Work instruction – Return only what lies between the first line of the entries and the line containing "## The diff under test", both lines included.

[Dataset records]
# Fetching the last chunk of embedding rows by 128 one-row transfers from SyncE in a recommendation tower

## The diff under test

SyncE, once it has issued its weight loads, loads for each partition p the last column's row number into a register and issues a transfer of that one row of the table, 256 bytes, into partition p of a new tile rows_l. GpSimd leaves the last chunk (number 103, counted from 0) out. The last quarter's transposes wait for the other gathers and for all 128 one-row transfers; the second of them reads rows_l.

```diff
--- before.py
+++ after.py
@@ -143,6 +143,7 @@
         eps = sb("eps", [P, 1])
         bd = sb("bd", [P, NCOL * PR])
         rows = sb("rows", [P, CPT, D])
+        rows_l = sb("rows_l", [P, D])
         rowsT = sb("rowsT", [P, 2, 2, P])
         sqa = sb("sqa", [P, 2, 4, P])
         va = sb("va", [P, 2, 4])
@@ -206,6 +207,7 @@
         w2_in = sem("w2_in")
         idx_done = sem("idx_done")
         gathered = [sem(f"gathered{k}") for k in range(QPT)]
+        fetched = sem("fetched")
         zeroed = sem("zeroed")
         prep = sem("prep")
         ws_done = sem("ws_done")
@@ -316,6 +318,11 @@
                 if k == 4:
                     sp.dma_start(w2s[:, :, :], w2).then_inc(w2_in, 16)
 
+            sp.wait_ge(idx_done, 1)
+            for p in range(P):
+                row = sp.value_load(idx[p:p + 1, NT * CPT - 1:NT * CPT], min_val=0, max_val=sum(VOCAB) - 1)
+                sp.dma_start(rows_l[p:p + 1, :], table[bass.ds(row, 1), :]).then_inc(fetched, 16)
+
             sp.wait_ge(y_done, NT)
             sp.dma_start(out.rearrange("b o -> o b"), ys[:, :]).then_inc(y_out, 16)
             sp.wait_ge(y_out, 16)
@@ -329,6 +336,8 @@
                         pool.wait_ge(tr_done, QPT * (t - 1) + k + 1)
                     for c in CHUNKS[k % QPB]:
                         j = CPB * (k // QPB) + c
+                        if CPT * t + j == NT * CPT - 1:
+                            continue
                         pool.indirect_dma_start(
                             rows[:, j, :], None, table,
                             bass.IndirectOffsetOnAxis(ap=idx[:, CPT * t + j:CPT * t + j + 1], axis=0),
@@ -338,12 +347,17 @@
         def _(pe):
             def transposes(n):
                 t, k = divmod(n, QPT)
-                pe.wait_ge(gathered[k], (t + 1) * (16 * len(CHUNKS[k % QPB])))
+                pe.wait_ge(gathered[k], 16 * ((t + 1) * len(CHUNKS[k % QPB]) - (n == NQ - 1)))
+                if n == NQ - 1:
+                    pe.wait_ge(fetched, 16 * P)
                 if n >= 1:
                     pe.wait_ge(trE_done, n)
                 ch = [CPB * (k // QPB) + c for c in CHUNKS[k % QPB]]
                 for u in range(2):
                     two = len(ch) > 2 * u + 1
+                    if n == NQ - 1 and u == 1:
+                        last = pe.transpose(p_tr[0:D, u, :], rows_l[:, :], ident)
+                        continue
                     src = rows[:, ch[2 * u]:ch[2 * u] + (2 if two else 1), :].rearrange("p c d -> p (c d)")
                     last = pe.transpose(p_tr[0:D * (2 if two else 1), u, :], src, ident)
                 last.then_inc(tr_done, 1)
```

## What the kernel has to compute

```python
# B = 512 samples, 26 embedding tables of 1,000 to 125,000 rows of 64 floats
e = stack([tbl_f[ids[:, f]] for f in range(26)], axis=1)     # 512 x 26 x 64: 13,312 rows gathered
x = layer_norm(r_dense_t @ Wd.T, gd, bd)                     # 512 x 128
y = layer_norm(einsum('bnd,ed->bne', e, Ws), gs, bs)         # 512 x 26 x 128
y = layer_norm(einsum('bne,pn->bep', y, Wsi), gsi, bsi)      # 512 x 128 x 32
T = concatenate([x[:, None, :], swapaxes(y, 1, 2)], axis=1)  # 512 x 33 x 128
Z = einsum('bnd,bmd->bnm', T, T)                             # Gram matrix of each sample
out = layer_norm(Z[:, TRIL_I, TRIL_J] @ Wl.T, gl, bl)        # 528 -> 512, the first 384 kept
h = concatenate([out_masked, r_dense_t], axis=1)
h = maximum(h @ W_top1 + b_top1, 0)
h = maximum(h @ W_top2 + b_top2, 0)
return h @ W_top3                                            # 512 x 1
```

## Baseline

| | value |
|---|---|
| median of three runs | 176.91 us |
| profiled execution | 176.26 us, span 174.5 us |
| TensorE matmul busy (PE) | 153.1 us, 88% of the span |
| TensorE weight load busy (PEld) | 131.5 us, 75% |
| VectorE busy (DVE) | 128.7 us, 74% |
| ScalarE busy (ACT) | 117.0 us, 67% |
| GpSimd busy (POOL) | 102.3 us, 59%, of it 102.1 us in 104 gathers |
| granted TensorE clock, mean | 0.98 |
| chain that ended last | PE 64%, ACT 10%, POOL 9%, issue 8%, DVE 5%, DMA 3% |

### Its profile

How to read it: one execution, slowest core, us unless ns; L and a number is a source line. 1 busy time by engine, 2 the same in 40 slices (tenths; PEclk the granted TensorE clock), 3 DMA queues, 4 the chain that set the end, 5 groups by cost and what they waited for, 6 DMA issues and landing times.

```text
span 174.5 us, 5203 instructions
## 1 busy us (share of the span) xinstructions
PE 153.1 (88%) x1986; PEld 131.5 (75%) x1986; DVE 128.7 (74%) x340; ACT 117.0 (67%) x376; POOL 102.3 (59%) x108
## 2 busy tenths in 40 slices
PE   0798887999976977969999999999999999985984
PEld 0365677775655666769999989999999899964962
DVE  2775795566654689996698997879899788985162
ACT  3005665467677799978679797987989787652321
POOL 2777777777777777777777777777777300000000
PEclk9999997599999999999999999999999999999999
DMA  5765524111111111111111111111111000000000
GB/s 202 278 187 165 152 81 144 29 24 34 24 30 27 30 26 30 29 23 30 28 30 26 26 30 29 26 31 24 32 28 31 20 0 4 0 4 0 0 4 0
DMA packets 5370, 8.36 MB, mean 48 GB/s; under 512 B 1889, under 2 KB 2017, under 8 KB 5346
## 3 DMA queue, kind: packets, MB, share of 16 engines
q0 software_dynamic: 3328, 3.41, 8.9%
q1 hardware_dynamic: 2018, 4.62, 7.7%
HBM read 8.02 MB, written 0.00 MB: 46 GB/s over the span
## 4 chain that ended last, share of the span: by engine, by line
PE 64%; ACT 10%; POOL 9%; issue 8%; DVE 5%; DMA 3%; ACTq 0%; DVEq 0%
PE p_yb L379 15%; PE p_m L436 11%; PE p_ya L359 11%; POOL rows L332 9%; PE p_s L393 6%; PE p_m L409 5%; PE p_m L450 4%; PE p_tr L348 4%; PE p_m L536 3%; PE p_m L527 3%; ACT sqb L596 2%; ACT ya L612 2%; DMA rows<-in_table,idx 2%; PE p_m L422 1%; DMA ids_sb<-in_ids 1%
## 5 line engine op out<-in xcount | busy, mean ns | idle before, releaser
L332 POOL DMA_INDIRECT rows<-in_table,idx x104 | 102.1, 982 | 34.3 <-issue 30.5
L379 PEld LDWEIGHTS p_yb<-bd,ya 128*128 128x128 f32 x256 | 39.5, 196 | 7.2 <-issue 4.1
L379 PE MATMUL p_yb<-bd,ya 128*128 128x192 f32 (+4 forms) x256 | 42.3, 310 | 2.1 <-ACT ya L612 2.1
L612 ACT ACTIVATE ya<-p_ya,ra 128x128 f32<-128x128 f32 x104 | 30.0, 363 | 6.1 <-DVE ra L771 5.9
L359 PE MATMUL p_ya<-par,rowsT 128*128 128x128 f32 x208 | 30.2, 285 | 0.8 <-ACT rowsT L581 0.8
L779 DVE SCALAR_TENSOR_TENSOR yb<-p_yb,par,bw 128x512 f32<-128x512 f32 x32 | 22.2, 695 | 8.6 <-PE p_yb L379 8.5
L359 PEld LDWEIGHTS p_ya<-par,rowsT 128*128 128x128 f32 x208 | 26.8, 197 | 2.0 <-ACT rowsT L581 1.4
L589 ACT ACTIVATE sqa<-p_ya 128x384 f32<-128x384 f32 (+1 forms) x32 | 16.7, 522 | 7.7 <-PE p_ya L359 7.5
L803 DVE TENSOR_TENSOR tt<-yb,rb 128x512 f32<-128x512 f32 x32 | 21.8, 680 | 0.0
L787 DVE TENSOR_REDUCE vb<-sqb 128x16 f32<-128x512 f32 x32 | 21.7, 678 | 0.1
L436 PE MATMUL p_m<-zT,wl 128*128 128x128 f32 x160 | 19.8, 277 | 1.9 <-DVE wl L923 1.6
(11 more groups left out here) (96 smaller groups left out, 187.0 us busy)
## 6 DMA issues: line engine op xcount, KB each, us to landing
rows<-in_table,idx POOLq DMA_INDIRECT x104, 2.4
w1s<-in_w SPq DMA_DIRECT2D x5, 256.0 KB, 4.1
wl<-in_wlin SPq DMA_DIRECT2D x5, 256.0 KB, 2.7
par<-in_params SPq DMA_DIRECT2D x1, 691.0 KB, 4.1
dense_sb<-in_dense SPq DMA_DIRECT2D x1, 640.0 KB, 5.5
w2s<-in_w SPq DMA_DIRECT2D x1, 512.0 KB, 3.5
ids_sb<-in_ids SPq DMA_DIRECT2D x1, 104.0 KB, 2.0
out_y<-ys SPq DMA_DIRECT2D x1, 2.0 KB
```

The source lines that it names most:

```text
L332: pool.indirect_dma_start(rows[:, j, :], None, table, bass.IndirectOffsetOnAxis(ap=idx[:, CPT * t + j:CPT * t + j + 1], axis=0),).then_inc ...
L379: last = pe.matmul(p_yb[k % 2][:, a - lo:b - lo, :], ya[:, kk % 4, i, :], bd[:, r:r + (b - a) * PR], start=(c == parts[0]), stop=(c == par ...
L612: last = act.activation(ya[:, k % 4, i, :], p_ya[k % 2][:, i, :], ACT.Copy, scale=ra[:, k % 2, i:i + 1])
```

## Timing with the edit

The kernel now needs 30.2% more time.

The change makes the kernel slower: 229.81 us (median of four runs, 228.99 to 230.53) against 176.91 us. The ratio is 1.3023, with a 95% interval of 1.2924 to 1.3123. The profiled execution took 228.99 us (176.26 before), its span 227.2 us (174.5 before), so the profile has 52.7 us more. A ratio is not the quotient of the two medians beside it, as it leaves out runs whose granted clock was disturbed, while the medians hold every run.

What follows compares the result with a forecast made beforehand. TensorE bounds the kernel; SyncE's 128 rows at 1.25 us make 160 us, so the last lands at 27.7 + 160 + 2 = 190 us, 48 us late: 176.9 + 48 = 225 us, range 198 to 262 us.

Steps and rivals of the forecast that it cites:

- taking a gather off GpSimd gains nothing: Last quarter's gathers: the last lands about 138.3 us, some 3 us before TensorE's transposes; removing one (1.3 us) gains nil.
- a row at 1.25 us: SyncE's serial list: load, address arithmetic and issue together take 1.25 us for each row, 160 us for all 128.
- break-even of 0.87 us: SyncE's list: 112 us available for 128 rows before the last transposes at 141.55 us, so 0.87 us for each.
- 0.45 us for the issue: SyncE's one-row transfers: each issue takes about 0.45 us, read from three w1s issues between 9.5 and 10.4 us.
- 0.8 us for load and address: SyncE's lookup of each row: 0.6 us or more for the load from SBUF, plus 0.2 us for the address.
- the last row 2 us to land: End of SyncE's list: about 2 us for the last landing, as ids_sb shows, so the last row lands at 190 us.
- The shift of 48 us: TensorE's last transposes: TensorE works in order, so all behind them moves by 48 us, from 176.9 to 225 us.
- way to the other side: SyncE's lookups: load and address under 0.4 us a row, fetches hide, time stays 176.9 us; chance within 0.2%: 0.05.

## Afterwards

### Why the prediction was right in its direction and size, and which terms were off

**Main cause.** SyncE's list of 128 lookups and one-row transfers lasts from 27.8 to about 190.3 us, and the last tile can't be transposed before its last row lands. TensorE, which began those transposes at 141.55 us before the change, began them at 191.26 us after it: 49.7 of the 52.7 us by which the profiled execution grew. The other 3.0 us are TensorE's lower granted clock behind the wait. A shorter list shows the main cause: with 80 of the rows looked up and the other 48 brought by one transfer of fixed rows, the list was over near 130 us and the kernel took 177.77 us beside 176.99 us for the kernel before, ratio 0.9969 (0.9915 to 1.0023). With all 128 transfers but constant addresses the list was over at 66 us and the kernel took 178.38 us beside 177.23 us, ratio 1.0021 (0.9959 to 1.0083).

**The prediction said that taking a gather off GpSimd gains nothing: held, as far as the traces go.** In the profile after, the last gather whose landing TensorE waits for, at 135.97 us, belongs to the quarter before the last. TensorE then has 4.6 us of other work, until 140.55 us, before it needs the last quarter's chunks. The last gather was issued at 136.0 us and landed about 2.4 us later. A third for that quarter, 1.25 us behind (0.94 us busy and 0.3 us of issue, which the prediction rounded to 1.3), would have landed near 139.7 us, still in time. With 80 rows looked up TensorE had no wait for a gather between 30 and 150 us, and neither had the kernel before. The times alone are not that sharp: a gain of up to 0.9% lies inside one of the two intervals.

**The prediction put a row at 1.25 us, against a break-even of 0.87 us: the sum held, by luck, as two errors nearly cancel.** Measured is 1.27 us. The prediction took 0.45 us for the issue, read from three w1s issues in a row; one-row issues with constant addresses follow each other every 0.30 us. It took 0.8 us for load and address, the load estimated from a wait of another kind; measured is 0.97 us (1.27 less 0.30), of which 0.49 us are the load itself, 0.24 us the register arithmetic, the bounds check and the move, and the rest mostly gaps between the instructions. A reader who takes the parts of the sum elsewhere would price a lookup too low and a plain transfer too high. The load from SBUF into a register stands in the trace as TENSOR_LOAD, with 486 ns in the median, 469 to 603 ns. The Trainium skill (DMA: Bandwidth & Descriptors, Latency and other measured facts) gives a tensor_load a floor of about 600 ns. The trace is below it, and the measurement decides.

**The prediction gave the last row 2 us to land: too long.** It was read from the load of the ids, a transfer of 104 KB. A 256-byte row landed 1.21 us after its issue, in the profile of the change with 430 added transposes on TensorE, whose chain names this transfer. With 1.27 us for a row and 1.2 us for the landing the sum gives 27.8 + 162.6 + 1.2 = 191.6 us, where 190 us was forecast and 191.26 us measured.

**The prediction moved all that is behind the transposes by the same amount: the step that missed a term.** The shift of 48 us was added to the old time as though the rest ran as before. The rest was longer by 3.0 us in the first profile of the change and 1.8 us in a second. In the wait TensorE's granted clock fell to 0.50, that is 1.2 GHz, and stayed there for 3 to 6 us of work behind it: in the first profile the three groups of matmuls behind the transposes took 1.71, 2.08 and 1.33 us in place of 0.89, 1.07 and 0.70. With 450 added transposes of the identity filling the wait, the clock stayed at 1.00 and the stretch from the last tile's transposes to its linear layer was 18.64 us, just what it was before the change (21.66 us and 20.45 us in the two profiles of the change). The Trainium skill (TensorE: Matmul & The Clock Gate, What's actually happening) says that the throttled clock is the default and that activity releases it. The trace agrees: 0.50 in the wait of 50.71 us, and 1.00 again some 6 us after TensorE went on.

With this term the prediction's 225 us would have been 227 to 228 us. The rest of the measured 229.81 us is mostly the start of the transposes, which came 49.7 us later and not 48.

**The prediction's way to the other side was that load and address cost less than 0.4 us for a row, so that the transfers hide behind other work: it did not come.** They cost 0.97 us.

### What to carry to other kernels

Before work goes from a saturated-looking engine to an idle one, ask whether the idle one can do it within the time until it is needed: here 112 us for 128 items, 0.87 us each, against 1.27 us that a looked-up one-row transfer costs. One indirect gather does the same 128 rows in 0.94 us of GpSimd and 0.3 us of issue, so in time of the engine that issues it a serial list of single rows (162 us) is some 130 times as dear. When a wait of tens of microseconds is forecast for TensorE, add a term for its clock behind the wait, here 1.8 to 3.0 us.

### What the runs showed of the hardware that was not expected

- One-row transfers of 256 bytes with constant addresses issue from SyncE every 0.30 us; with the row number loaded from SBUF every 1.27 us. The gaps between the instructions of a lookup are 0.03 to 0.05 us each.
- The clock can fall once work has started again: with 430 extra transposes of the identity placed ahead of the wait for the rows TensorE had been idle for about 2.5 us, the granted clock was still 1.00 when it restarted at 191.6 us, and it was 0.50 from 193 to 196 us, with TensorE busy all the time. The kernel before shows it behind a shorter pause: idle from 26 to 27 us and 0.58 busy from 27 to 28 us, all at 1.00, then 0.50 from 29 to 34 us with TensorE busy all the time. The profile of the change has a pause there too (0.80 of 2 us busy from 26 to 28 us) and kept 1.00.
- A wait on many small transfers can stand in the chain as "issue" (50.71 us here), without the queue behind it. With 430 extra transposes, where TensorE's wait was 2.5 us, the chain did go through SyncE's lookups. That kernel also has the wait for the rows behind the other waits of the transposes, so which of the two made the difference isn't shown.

Completed task –
# Fetching the last chunk of embedding rows by 128 one-row transfers from SyncE in a recommendation tower

## The diff under test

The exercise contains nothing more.